Если же я не унимался и слишком настойчиво выспрашивал Куртхена про

источник, Мария шлепала ладонью по ведерку с медом и возмущалась до самых

локтей, выступая одновременно и против меня, и против Густы, которая тоже

иногда поддерживала мои по пытки выявить источник: "Оба вы хороши. Хотите

испортить мальчику всю торговлю. А сами, между прочим, с нее живете! Как я

подумаю про парочку калорий, которые выдают Оскару по болезни и которые он в

два дня подметает, так мне прямо плакать хочется, а я не плачу, я смеюсь".

Оскар не может не признать: в ту пору у меня был отменный аппетит, и

лишь благодаря источнику Курта, который приносил больше, чем искусственный

мед, Оскар мог набраться сил после скудного больничного рациона.

Вот почему отец должен был сконфуженно помалкивать и с приличной суммой

карманных денег, которые он получал благодаря детскому великодушию того же

Куртхена, стал как можно чаще покидать квартиру в Бильке, чтобы не быть

свидетелем этого позора.

Многочисленные благоденствующие критики экономического чуда утверждают

сегодня -- и чем меньше воспоминаний у них сохранилось, тем более

восторженно звучат их голоса: "О, это удивительное время перед денежной

реформой! Тогда была хоть какая-то жизнь! Люди с пустым желудком стояли --

несмотря ни на что -- в очереди за театральными билетами! А на скорую руку

сымпровизированные вечера под картофельную водку были просто изумительны и

удавались куда лучше, чем всякие там фуршеты с шампанским и дю-жарденом, как

их устраивают сегодня".

Так рассуждают романтики упущенных возможностей. Мне, по совести, тоже

надо бы так причитать, ибо в те годы, когда бил кремневый источник Куртхена,

я почти бесплатно с тысячами таких же желающих наверстать либо пополнить

свое образование посещал курсы при общеобразовательной школе, сделался

завсегдатаем Британского культурного центра, именуемого "Мост", дискутировал

с католиками и протестантами по поводу коллективной вины, сознавал себя

совиновным со всеми, кто думал: надо разобраться именно сейчас, чтобы

спихнуть это с плеч и не мучиться угрызениями совести потом, когда дела

снова пойдут в гору.

Школе, во всяком случае, я обязан своим хоть и весьма скромным, но зато

блистательно неполным образованием.

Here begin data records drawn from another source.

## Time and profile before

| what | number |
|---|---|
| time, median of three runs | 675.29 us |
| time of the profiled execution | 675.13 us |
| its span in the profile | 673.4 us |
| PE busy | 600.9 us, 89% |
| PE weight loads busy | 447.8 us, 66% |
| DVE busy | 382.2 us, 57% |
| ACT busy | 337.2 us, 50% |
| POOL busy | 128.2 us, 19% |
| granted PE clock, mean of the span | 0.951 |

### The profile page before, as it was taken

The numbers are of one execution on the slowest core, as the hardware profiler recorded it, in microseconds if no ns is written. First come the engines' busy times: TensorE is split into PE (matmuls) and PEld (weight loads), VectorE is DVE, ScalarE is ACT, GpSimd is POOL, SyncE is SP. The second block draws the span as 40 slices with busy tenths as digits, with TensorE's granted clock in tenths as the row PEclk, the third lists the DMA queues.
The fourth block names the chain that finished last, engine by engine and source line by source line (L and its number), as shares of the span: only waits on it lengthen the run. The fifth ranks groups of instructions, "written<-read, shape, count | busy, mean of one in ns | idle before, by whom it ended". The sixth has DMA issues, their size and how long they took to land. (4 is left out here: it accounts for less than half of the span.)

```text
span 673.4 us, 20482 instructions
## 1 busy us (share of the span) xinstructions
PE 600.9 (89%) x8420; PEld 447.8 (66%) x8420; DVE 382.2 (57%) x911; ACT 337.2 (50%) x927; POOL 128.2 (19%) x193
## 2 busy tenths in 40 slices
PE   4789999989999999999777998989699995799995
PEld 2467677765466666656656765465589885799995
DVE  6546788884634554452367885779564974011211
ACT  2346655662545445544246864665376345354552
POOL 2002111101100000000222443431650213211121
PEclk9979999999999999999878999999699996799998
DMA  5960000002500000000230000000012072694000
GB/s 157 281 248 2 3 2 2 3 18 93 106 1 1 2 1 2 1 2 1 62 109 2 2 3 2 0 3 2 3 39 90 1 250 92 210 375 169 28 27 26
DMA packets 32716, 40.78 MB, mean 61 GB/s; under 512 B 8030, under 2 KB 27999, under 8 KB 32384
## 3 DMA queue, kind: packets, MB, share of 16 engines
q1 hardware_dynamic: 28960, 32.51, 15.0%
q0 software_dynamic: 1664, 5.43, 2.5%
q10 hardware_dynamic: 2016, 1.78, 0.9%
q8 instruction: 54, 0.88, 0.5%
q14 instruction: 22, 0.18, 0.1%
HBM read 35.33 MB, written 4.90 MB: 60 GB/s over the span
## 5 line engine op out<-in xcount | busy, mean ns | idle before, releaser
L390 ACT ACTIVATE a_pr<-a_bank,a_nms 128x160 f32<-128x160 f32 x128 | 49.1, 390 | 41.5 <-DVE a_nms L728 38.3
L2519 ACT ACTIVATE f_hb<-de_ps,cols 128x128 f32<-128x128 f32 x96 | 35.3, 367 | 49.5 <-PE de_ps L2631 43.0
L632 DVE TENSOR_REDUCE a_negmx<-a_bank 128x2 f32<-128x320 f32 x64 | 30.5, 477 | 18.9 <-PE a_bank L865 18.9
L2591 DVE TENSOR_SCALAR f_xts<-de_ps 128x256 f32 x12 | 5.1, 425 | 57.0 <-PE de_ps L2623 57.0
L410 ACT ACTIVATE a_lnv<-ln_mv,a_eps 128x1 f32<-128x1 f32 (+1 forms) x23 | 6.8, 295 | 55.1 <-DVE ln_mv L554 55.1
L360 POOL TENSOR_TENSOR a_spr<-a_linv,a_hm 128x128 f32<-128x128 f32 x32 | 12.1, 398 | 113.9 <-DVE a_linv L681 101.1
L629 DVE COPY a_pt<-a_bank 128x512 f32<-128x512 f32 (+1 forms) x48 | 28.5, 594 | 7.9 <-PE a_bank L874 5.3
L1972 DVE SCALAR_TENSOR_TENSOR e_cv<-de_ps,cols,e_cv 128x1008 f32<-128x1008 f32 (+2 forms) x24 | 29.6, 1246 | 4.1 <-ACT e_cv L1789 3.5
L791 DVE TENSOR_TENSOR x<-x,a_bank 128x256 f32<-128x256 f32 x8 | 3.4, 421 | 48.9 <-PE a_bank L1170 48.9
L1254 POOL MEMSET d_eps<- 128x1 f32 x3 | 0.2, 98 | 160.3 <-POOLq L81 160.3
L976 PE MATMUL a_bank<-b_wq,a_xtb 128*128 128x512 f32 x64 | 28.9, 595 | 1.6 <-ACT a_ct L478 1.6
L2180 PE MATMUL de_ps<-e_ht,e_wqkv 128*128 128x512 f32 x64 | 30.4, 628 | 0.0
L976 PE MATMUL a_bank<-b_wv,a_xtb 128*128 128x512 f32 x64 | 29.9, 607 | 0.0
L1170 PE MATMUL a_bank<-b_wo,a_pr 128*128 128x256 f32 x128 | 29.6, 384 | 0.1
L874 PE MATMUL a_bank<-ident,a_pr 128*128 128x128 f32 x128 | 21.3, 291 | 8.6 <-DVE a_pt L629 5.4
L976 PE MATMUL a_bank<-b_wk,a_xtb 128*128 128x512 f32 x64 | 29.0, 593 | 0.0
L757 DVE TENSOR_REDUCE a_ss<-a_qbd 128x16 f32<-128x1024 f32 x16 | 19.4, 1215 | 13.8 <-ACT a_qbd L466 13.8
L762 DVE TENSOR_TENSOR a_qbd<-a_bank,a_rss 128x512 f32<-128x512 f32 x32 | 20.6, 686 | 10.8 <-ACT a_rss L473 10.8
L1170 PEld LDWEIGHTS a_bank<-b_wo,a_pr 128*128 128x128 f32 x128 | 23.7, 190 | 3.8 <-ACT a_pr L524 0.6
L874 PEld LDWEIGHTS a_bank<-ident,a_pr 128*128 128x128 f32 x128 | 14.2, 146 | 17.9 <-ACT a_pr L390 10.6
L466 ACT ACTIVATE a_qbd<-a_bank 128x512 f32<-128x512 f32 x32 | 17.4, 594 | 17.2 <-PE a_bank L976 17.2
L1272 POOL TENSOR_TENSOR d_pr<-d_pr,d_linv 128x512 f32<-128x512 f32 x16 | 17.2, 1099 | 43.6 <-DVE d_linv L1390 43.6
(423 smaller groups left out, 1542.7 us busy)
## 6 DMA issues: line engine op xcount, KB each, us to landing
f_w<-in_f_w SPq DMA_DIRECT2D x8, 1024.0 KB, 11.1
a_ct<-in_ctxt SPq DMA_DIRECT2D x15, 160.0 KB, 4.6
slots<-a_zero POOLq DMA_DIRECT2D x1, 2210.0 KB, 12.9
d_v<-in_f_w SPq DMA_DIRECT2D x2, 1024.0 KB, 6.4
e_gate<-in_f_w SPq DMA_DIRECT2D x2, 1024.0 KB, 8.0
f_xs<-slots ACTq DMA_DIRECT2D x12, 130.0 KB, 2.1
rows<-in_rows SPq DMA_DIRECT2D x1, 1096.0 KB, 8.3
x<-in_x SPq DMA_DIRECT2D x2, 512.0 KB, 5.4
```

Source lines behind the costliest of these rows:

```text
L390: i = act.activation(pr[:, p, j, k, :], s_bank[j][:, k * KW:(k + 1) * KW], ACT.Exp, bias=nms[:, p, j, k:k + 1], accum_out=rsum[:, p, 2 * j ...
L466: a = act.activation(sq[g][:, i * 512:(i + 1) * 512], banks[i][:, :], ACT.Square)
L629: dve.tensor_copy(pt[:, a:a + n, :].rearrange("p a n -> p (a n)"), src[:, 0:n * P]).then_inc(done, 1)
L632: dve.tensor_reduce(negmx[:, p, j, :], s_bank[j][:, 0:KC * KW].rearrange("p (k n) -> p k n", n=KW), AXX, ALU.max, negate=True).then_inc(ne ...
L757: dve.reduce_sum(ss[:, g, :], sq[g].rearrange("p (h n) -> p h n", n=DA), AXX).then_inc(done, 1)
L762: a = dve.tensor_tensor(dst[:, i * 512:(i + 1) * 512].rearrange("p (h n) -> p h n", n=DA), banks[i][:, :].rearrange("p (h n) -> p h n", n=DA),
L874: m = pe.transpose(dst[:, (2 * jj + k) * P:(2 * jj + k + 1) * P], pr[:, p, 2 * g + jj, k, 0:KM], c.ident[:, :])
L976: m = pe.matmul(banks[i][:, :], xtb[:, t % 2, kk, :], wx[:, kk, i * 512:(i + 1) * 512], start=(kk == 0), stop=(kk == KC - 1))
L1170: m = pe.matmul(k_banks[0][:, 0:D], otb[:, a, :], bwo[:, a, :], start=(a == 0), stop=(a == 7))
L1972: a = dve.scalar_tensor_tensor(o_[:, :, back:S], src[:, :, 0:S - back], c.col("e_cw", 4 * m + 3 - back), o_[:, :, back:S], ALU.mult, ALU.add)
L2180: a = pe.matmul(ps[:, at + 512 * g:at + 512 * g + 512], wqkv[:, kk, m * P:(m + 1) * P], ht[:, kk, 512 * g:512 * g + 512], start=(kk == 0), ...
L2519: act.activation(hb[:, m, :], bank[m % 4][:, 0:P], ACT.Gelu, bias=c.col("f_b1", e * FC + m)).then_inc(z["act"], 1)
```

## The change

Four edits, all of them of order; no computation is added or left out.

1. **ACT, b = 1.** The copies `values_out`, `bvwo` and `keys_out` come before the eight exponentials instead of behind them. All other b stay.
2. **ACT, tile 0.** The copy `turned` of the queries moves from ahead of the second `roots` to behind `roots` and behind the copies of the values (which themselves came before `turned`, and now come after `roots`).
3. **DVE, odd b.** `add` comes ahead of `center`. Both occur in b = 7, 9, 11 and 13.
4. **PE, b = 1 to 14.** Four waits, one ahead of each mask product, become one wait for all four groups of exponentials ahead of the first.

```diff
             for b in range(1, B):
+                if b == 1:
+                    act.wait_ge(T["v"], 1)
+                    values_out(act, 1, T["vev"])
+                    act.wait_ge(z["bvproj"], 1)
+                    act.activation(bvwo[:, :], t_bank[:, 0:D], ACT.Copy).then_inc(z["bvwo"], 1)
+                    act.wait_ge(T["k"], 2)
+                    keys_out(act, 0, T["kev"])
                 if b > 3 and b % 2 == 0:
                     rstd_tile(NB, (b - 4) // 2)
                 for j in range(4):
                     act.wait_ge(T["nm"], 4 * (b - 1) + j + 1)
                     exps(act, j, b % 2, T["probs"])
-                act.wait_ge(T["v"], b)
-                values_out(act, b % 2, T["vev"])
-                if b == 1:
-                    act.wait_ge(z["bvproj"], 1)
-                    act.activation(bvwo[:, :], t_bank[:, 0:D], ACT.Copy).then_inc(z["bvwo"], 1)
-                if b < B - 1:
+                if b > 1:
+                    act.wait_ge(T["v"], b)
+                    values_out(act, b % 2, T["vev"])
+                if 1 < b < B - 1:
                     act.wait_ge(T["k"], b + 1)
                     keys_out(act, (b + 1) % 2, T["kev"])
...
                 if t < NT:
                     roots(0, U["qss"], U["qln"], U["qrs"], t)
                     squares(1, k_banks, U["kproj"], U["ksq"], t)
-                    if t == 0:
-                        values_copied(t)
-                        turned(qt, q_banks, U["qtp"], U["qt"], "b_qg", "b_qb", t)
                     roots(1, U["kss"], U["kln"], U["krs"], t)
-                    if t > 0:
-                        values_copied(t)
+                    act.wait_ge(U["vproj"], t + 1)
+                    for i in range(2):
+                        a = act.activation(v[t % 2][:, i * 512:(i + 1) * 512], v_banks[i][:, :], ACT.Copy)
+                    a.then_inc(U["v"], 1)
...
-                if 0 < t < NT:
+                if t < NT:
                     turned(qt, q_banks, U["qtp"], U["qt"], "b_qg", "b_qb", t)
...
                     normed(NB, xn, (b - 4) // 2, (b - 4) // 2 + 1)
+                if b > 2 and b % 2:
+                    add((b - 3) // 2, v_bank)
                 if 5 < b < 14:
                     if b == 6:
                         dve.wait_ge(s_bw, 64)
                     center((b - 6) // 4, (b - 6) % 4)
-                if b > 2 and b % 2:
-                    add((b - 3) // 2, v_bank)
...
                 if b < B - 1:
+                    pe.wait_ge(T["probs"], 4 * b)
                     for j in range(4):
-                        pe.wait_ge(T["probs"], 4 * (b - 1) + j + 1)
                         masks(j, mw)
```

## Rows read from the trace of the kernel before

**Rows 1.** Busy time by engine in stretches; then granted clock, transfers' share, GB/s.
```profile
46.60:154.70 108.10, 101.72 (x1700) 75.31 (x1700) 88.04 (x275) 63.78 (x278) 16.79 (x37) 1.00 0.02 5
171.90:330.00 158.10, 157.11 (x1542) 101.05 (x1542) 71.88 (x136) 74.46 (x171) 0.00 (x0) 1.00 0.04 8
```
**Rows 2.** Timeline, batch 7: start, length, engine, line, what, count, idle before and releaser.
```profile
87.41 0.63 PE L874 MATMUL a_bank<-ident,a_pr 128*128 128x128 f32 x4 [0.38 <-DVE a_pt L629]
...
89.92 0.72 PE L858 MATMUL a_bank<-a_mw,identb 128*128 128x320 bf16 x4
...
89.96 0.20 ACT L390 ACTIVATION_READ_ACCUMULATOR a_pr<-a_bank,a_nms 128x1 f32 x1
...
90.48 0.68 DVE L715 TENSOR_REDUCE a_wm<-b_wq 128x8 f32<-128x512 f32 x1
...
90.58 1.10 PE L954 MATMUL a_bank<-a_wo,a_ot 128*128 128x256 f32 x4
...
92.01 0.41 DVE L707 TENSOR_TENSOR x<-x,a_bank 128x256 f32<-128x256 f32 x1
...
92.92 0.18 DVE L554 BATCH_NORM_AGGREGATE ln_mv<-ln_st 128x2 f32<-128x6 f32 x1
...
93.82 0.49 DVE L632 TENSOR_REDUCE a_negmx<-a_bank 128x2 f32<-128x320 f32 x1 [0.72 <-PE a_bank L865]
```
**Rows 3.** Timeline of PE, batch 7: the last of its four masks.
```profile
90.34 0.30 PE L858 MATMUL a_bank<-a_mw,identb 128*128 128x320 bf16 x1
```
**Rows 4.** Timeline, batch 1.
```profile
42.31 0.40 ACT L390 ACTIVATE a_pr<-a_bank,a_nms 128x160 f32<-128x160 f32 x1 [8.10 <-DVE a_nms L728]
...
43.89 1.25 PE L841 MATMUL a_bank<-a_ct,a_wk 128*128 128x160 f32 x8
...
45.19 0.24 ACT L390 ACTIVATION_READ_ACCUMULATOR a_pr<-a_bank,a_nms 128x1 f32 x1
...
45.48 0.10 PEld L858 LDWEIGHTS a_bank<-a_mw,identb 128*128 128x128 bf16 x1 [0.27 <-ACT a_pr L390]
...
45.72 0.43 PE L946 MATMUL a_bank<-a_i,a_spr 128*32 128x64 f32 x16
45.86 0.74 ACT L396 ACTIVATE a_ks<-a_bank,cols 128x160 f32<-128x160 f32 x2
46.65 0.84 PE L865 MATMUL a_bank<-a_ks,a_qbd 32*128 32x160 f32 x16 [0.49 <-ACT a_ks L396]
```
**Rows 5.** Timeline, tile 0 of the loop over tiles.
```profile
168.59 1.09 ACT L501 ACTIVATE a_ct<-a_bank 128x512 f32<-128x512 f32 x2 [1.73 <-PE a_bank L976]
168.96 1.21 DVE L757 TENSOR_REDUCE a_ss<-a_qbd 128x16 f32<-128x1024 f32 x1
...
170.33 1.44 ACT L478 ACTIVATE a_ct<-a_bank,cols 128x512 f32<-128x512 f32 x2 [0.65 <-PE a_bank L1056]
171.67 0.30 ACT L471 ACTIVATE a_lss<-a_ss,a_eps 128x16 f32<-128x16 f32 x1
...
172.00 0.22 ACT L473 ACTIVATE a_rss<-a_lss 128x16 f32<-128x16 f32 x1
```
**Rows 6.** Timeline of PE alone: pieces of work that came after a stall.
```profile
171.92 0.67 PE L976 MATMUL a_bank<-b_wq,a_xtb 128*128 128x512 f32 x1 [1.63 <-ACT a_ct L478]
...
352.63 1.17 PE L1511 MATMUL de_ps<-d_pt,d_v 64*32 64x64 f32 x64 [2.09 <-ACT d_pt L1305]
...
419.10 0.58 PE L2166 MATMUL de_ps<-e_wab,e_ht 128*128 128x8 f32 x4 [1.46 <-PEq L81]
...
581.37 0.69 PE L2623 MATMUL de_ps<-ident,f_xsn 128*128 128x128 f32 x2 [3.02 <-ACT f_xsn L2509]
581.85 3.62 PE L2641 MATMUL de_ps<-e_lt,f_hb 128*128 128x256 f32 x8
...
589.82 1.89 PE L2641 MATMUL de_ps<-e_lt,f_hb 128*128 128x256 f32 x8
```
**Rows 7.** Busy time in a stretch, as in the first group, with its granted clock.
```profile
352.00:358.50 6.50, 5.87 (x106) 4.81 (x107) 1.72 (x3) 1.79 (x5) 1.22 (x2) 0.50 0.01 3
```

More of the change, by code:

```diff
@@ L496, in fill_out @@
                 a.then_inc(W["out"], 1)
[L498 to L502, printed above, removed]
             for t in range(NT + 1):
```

Я много тогда читал. Те книги, которых

до тех пор, пока я начал расти, вполне хватило бы, чтобы поделить весь мир

пополам между Гете и Распутиным, мои знания, почерпнутые из келеровского

Морского календаря с девятьсот четвертого по девятьсот шестнадцатый, меня

уже не удовлетворяли. Чего я только не читал тогда! Я читал в туалете. Я

читал, стоя в часовых очередях за театральными билетами, зажатый между

читающими девушками с моцартовскими косичками, я читал, пока Куртхен

торговал кремнями, читал, расфасовывая искусственный мед. А когда не было

света, читал между сальными свечами: благодаря источнику Куртхена, у нас

водились и свечи.

Стыдно признаться, но чтение тех лет не входило в меня, а проходило

сквозь меня. Впрочем, некоторые обрывки слов, тексты на клапанах

суперобложек во мне осели. Ну а театр? Имена артистов: Хоппе, Петер Эссер,

"р" в устах Фликкеншильд, ученицы театральной школы, которые на подмостках

студий пытались произносить это "р" лучше, чем сама Фликкеншильд, Грюндгенс,

который весь в черном играл Тассо, снимал с парика предписанный автором

лавровый венок, ибо "он волосы сжигает", и тот же самый Грюндгенс опять-таки

в черном, но уже как Гамлет. А Фликкеншильд еще говорит, что Гамлет тучен. И

череп Йорика произвел на меня впечатление, ибо Грюндгенс говорил про него

очень убедительные слова. Затем они играли перед потрясенной публикой "Там

за дверью" в нетопленных театральных залах, а я представлял себе на месте

Бекмана со сломанными очками Густиного мужа, вернувшегося домой Кестера,

который, по словам Густы, все здесь переменит и перекроет кремневый источник

моего сына Курта.

Сегодня, когда все это осталось позади, когда я понимаю, что хмельные

послевоенные годы именно хмельные и были и привели за собой похмелье, от

которого на душе скребут кошки и, надрывно мяукая, провозглашают историей

то, что еще вчера было для нас деянием либо злодеянием, кровавым и свежим,

сегодня я воздаю хвалу урокам Гретхен Шефлер между сувенирами от "Силы через

радость" и всевозможным самовязом: Распутина -- не слишком, Гете -- в меру,

кейзеровская история города Данцига в ключевых словах, оснащение

давным-давно затонувшего линкора, скорость в узлах всех задействованных в

битве под Цусимой японских торпедных катеров, далее Велизарий и Нарсес,

Тотила и Тейя, битва за Рим Феликса Дана.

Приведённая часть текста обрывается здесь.